University of Illinois President Robert Easter said at Ebertfest's opening reception that the year since Roger Ebert's death has not diminished his loss, but it is good to gather to carry on his vision of what used to be called the Overlooked Film Festival. Instead of the usual festival fare of unreleased films seeking publicity and distribution, Roger Ebert's festival is a critic's vision, outstanding, innovative films that touch and inspire and teach, and that meet his highest standards of excellence as artistic statements. Unlike festivals that separate participants in a constant competition for who saw what, this one brings us together in the majestic Virginia Theater, the place Roger watched movies as a boy and as a college student, to share each film as a group and talk about them together.

There could be no more fitting or meaningful way to open the first festival not personally curated by Roger than with the film based on his autobiography, "Life Itself." Roger loved movies deeply, personally, viscerally.  With this documentary, the movies return that love.  It is written and directed by Steve James, whose "Hoop Dreams" was one of Roger's favorite films, and produced by Martin Scorsese, whose appearance in the film to talk about the impact of the support—and criticism—he received from Roger is one of the highlights.

James introduced "Life Itself" to the audience that filled every seat in the Virginia Theater. He said he could not have made it as a film about a critic. It was a film about a life. And, as we saw, it was a life with every bit as much drama, comedy, tension, romance, insight, compassion, and, as Roger would say, civilizing influence and empathy creation as any of the films included in Roger's pantheon of Great Movies.

Chaz Ebert, Steve James, and Roger's lifelong friend, sportswriter Bill Nack, talked about the film after the screening. Nack said Roger would have loved it as a journalist because it was sad, happy, and joyful. James said that even though Roger was the biggest and most significant supporter of "Hoop Dreams," he did not know him well until they made the film together. "I always thought there was a firewall between filmmakers and critics until I read the memoir. And it served the film better that he was not a close friend. It allowed me to be freer. He wanted a candid portrait." No one knew how ill Roger was when they began filming. "The original goal was to show he was just as vibrant and active as ever." Instead, it turned out to be the story of his "sense of humor, stubbornness, generosity, and courage" in his life and in facing death as well.
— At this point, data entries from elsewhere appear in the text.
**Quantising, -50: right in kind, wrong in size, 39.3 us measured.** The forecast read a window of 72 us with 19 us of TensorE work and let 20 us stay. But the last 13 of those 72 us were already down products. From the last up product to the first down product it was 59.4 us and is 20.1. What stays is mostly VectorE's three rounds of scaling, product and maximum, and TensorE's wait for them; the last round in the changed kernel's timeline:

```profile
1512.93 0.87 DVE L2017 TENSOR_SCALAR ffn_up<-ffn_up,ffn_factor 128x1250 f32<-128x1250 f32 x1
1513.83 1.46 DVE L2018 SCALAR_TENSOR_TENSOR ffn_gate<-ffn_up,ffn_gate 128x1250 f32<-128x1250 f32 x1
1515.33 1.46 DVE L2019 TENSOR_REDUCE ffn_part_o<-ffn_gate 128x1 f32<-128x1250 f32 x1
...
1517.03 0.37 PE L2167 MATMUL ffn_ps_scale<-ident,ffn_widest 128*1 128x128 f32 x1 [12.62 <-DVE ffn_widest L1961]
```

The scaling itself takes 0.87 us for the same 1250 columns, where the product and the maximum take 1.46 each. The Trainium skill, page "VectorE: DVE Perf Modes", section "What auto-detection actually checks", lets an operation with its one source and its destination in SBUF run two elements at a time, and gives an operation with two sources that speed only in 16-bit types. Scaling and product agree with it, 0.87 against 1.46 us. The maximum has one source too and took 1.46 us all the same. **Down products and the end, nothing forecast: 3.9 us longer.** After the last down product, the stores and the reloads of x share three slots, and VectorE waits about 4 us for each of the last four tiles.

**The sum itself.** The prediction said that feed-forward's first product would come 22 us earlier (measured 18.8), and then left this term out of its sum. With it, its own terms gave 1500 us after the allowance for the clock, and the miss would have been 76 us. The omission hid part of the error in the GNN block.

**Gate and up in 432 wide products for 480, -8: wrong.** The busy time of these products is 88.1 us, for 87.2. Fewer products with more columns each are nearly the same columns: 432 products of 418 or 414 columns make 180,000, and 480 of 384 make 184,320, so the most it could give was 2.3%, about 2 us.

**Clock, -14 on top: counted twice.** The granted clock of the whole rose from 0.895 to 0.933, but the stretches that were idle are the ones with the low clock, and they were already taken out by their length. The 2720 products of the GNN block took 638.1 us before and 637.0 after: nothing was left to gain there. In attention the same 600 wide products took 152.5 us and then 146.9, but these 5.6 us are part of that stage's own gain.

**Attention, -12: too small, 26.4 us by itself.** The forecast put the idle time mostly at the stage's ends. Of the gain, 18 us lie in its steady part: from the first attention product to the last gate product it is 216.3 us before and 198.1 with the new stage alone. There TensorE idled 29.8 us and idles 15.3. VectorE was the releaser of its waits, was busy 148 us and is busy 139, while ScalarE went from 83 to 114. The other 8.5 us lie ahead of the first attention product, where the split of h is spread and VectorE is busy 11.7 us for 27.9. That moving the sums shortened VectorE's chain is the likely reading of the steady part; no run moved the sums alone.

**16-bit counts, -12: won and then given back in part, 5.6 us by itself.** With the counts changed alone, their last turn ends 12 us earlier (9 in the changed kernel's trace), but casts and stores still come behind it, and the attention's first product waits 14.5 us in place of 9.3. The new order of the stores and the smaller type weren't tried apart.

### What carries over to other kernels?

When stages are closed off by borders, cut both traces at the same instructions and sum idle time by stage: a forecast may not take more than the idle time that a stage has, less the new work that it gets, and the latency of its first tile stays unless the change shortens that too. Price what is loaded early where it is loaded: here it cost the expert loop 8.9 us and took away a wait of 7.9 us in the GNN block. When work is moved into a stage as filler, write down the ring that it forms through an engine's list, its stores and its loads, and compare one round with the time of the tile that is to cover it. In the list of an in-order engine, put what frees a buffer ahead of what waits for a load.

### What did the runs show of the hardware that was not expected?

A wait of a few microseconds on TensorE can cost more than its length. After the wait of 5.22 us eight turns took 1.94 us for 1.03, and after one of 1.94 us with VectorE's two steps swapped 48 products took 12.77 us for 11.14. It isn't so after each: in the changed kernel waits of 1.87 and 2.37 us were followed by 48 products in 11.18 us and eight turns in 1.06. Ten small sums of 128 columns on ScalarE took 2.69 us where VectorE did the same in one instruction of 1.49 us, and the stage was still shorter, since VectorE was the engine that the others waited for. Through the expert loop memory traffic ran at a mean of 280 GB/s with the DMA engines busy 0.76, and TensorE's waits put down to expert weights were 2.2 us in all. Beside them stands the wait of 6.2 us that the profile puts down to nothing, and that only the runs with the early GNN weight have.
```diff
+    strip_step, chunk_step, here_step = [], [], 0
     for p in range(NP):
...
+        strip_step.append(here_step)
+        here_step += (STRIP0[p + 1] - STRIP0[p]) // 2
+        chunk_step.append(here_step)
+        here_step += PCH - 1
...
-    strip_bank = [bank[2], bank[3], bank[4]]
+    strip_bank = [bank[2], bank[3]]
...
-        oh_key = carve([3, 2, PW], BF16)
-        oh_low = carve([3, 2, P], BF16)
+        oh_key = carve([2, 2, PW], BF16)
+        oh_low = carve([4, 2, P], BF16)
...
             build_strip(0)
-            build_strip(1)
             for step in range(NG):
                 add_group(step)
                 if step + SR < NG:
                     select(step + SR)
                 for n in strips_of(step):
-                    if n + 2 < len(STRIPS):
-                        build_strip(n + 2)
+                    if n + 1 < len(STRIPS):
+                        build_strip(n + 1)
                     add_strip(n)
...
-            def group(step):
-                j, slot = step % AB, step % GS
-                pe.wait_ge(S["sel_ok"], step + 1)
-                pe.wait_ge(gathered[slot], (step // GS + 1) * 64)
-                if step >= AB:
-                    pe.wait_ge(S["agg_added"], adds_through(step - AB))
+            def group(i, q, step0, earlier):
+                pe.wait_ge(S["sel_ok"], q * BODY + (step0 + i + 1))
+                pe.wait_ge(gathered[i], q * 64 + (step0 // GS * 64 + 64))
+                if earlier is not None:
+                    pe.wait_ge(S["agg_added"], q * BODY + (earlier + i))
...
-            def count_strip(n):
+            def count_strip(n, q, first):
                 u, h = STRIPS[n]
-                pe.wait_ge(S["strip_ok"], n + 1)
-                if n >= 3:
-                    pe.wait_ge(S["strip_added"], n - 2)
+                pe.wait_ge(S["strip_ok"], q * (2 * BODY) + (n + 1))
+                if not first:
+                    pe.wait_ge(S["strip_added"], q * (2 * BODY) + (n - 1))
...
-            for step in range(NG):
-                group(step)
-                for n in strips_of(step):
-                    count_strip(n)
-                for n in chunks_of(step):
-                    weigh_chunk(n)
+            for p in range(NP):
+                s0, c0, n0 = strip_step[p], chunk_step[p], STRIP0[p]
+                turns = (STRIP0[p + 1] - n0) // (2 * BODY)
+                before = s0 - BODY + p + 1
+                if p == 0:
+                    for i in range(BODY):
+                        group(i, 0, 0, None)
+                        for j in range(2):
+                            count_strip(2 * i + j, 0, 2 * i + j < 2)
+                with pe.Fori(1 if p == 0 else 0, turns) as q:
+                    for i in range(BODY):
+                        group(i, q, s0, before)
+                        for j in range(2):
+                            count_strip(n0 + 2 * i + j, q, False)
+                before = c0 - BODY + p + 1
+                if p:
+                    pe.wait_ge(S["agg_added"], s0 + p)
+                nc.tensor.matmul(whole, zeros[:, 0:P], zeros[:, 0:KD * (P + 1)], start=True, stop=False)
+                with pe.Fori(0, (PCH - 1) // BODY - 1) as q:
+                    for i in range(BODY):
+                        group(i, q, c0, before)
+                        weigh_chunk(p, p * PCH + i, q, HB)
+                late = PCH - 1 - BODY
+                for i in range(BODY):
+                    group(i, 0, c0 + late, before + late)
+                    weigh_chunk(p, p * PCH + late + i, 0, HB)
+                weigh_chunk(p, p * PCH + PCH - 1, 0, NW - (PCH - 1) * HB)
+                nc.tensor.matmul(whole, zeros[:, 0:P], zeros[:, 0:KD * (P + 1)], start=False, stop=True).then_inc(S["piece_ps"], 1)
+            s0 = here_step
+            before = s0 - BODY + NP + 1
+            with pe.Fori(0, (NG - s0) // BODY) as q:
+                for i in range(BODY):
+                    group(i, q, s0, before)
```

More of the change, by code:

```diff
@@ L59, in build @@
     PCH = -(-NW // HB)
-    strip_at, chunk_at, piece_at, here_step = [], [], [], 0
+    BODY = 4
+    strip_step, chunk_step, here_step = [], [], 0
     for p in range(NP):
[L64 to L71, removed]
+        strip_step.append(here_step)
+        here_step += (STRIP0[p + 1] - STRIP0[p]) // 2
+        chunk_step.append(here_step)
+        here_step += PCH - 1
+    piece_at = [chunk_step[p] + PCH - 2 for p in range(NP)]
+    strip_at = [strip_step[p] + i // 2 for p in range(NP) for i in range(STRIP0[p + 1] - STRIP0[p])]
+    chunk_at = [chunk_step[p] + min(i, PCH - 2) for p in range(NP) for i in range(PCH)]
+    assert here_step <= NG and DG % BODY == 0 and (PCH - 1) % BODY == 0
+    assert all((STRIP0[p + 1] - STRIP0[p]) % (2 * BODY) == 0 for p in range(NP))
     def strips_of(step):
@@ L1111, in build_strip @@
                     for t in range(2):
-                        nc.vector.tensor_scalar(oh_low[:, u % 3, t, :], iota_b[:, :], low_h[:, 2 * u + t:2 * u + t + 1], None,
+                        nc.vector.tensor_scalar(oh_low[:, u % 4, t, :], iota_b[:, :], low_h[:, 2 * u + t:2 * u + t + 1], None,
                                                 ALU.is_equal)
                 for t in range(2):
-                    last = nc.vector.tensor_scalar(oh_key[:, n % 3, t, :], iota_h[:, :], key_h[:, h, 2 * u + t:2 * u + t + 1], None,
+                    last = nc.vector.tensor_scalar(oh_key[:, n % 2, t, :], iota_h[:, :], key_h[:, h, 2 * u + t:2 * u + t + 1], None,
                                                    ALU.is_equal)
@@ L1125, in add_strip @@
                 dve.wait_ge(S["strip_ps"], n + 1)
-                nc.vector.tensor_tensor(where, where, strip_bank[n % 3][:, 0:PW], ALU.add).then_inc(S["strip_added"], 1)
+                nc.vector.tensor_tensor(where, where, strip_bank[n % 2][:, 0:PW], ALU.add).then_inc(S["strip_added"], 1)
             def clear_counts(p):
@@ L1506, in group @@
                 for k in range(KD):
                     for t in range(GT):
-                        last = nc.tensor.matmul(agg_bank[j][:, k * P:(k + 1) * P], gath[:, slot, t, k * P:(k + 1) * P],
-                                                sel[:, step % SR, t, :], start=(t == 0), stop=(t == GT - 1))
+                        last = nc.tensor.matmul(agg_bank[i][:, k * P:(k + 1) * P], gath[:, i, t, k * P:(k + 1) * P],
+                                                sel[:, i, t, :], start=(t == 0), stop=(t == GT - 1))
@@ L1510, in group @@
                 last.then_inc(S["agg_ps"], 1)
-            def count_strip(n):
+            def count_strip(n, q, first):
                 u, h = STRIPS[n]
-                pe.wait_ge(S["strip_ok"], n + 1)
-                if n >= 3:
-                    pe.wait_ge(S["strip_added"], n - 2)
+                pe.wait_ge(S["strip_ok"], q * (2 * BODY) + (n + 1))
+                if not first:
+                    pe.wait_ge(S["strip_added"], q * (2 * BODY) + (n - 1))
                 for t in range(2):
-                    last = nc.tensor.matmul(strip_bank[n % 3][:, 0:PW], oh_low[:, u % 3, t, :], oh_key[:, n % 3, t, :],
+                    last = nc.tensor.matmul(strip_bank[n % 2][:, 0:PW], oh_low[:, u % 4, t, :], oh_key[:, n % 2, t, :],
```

Nack spoke of the enormous changes over the course of Roger's life, most significantly his decision to stop drinking, the transformation through his finding a deep romantic love and a large extended family at age 50 with Chaz, and the impact his illness had on his writing. After he could no longer speak, "his writing improved as a blind man's hearing improves." He became "more in touch with his emotions, feeling secure emotionally for the first time. He lost a lot of things but really found a depth I thought remarkable."

Chaz said that Roger insisted the film show "the man, not the icon." Some of the highlights are the clips and outtakes from the long-running Siskel and Ebert television shows and interviews with the producers who worked with them and with Siskel's widow. The intensity of the competition between the two critics is very funny. So are the outrageously awful clothes and haircuts (there are some things even the '70s does not excuse) and the amateurishness of the early episodes. But the very real respect and, ultimately, admiration, between them makes it clear that this was one of the most significant relationships of Roger's life. It was his devastation over Siskel's decision not to tell anyone about his own illness that made Roger resolve to be very open and honest about his own.

Bill Nack knew the last page of F. Scott Fitzgerald's "The Great Gatsby" by heart, and whenever he and Roger were together, Roger would ask him to recite it. Nack said he thought it was Roger's favorite passage in literature. At the end of the evening, with Roger's movie at Roger's festival in Roger's theater in his hometown, Nack recited it for us.

"So we beat on, boats against the current, borne back ceaselessly into the past."

Nell Minow

Nell Minow is the Contributing Editor at RogerEbert.com.